In 2000 I was a bit involved in The Sheffield Review, after The Sheffield College was put into Special Measures by the FEFC and the then Education Secretary, David Blunkett. Two Governors were "imposed" (Bob Fryer and FEFC's Dr Terry Melia) and George (now Sir George) Sweeney was parachuted in as Principal.
Here is a link to the executive summary of The Sheffield Review: http://dera.ioe.ac.uk/9912/. (I have a hard copy of the full review, but there seem not to be any publicly available digital versions.)
One very striking aspect of the Sheffield Review's method, which seems to differ from what is currently envisaged for ABRs, was that the FEFC's Terry Melia was very hot indeed on working out what the need in Sheffield was, and only then moving on to what provision was required to meet the need.
Of course the funding situation then was not as it is now, and is expected to be even worse after November's Comprehensive Spending Review. So funding will be insufficient to meet needs. And working out need in a LEP area such as Greater Manchester, or Sheffield City Region is a bigger job than "only" in one big local authority area. Nevertheless, ABRs ought, for moral as well as practical reasons, have that baseline assessment of numbers/need at an early stage.
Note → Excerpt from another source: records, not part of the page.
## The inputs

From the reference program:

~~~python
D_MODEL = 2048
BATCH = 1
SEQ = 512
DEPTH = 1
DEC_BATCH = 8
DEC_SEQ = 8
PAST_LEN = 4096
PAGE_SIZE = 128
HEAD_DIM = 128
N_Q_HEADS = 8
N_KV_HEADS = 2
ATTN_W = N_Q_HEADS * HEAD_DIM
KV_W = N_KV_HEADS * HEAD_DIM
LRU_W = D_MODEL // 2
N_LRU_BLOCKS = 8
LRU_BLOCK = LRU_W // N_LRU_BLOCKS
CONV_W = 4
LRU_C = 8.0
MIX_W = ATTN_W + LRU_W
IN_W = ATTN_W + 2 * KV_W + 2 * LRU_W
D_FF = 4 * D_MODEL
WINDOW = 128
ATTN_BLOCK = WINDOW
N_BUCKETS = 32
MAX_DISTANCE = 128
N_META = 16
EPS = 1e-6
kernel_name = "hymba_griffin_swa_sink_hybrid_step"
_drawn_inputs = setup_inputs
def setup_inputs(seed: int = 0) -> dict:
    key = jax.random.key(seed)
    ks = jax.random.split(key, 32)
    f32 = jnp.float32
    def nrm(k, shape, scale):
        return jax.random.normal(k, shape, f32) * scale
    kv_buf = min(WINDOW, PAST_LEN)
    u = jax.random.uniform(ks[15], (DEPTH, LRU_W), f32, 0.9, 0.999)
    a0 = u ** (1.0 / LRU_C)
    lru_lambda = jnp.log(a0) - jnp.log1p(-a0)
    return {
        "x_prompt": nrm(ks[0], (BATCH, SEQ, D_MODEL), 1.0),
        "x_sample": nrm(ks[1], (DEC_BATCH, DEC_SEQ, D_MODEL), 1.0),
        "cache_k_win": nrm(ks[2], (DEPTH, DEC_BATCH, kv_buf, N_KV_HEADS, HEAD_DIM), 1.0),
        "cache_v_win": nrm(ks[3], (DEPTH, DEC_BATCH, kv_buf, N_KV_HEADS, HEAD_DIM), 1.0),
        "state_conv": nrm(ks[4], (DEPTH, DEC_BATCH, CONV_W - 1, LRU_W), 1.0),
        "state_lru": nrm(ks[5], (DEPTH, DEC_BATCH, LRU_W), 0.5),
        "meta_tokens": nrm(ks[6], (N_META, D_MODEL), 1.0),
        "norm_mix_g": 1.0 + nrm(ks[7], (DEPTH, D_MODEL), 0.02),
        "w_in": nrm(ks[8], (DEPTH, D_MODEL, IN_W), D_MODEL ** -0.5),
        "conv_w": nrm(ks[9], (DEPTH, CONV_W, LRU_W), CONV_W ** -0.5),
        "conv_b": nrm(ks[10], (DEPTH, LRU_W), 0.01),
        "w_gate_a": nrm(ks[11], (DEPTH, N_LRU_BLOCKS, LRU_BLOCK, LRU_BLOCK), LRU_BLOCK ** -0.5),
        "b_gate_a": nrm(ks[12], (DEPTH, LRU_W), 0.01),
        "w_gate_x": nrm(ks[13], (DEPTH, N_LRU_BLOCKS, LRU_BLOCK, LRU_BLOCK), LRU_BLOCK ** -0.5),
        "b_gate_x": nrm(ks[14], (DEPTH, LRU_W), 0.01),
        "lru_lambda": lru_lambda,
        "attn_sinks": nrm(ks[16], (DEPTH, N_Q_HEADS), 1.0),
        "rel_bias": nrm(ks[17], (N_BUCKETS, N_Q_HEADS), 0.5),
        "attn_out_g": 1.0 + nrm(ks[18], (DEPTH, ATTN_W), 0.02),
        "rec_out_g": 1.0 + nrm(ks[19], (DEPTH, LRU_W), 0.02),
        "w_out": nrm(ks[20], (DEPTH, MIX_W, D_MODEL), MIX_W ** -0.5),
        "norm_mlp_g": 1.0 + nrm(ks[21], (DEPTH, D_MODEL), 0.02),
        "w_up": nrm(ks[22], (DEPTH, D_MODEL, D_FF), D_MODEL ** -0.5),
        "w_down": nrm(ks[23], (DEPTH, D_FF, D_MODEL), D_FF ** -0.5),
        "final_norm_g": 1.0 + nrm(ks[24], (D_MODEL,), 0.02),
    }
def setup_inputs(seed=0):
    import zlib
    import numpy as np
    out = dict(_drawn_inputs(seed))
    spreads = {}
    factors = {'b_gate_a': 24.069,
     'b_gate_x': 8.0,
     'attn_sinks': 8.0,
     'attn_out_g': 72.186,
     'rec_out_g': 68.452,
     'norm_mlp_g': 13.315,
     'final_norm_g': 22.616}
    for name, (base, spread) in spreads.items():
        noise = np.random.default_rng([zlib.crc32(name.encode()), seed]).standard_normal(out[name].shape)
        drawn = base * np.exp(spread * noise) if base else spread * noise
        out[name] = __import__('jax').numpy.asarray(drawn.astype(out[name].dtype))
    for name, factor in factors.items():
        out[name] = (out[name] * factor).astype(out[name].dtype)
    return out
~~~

From what I can make out, having attended the introductory meeting for college governors about Area Based Reviews, and having kept my eyes and ears open, it seems that ABRs will look at what there is on the ground by way of supply, and then move on to considering how that supply might be better and/or more cheaply provided.
The gap between supply and need would thus never be analysed.
This flaw in the ABR process (it is not the only one...) should be fixed..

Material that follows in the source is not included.